But in the case of Justice Kagan, I’d advise a bit of caution. She’s probably safe as long as there’s a Democratic president in the White House, but once there’s a president in office who would fill a Supreme Court vacancy with another member of the Federalist Society, then I’m not sure she should head into the woods with an armed hothead who might be dreaming of pulling a Cheney as a short-cut to a 6-3 majority.

3. I linked yesterday to Sarah Moon’s post on “Privilege, oppression, and being ‘nice.’” She was responding to an earnestly awful post elsewhere in the evangelical blogosphere titled “Are Christian Feminists Hurting Their Cause?” (You know, because they’re all pushy and angry and insufficiently grateful for all that men have begun to allow them to do.) Amy Mitchell also has a nice response to that post, titled “The tone policing needs to stop.” But I think my favorite response is from Dianna E. Anderson, who co-opts and wonderfully spoofs the faux-concern and condescension of the original in a post titled, “Are Christian Complementarians Hurting Their Cause?” Sauce for the gander indeed. That’s deserving of a Nina Turner Award for the Exposure of Duplicitous Hypocrisy.

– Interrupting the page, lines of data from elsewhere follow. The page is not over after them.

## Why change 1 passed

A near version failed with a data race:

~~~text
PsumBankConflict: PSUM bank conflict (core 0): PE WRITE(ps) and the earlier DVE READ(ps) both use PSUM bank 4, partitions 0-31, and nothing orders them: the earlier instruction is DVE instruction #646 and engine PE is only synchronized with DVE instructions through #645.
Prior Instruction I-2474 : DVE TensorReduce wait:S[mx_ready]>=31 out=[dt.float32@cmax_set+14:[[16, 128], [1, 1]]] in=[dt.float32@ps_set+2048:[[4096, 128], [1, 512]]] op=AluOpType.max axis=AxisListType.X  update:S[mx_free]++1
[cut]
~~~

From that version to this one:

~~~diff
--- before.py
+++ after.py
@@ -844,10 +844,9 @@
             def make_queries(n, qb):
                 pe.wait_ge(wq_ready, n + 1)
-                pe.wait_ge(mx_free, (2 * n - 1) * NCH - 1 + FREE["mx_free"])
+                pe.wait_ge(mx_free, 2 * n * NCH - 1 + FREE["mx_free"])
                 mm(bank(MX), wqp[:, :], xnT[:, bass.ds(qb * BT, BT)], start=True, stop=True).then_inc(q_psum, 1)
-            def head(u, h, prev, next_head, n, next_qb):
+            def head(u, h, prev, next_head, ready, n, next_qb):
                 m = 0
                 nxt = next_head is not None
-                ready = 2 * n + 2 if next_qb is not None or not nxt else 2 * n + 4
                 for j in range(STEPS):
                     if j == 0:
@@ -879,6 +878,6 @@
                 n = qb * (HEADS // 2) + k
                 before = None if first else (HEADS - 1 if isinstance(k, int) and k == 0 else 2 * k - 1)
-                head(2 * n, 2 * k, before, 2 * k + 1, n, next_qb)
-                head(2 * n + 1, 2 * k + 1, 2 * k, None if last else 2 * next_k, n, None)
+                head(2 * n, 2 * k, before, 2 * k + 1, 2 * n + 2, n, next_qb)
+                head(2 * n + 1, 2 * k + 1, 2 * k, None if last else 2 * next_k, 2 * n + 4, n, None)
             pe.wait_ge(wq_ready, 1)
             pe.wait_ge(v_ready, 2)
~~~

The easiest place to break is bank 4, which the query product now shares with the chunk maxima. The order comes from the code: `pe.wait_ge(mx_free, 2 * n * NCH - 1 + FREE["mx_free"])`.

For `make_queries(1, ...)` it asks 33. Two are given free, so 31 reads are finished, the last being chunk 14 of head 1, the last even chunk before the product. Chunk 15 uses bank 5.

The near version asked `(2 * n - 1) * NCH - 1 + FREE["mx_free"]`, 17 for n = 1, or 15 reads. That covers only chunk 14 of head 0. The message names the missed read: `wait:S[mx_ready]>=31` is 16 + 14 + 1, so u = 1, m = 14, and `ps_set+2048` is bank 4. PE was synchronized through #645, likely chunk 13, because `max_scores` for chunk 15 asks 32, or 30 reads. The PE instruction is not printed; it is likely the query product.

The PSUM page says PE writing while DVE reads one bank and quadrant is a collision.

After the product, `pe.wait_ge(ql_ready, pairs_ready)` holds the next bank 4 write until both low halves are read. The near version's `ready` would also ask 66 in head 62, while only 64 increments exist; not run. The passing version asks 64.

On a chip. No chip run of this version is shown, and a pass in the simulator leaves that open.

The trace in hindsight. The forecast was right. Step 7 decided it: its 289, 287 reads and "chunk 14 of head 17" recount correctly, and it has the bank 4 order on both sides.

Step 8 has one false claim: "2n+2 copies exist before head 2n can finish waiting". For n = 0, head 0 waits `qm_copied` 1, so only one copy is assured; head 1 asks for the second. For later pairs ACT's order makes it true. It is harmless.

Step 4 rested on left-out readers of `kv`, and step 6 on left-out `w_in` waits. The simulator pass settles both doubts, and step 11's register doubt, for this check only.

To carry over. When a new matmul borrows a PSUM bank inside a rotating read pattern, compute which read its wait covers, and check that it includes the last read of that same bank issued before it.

4. Rent-seeking can be a tricky thing to explain or to grasp. It basically means making money without ever making anything else, or collecting wealth without creating value. Concurring Opinions points us to a new book from Geoff Mulgan which provides a helpful metaphor for this form of affluent parasitism. The book is called The Locust and the Bee: Predators and Creators in Capitalism’s Future. Here’s the nut of it:

If you want to make money, you can choose between two fundamentally different strategies. One is to create genuinely new value by bringing resources together in ways that serve people’s wants and needs. The other is to seize value through predation, taking resources, money, or time from others, whether they like it or not.

Hence locusts vs. bees. Or, as I usually think of it, Old Man Potter vs. George Bailey.

5. Andy Kessler was losing an argument with his 16-year-old son, so he made the disastrous decision to continue losing that argument even harder in a far more public forum. Kessler, a hedge fund manager (i.e., a rent-seeking locust), took to the pages of the Wall Street Journal to repeat his belief that homelessness is caused by homeless shelters.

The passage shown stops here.